Exercise brief: Count how many lines below include the word "edge". Answer with a number only.

Records for the exercise:
::::::

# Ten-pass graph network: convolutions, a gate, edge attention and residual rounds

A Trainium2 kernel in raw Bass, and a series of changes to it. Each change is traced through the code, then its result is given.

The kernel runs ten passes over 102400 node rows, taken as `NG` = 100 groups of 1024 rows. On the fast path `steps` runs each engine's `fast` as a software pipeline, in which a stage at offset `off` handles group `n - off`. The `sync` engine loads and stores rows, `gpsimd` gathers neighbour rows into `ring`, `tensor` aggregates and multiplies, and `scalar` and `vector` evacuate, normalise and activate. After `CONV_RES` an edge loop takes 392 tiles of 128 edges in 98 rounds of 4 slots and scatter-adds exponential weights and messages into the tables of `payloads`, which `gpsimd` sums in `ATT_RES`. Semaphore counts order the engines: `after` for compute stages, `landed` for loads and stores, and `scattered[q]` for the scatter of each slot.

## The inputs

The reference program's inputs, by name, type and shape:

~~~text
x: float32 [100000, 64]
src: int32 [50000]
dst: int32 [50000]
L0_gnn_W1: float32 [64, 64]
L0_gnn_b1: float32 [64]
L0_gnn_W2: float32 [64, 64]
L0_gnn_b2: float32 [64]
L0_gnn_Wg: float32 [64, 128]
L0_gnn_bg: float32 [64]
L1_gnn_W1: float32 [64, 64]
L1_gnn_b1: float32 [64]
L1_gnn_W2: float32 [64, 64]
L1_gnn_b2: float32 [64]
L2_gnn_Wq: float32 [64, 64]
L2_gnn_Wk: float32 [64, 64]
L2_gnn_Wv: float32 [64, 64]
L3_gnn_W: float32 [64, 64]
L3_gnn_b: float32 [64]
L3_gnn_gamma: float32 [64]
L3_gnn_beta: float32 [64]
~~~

::::::

Answer space: 2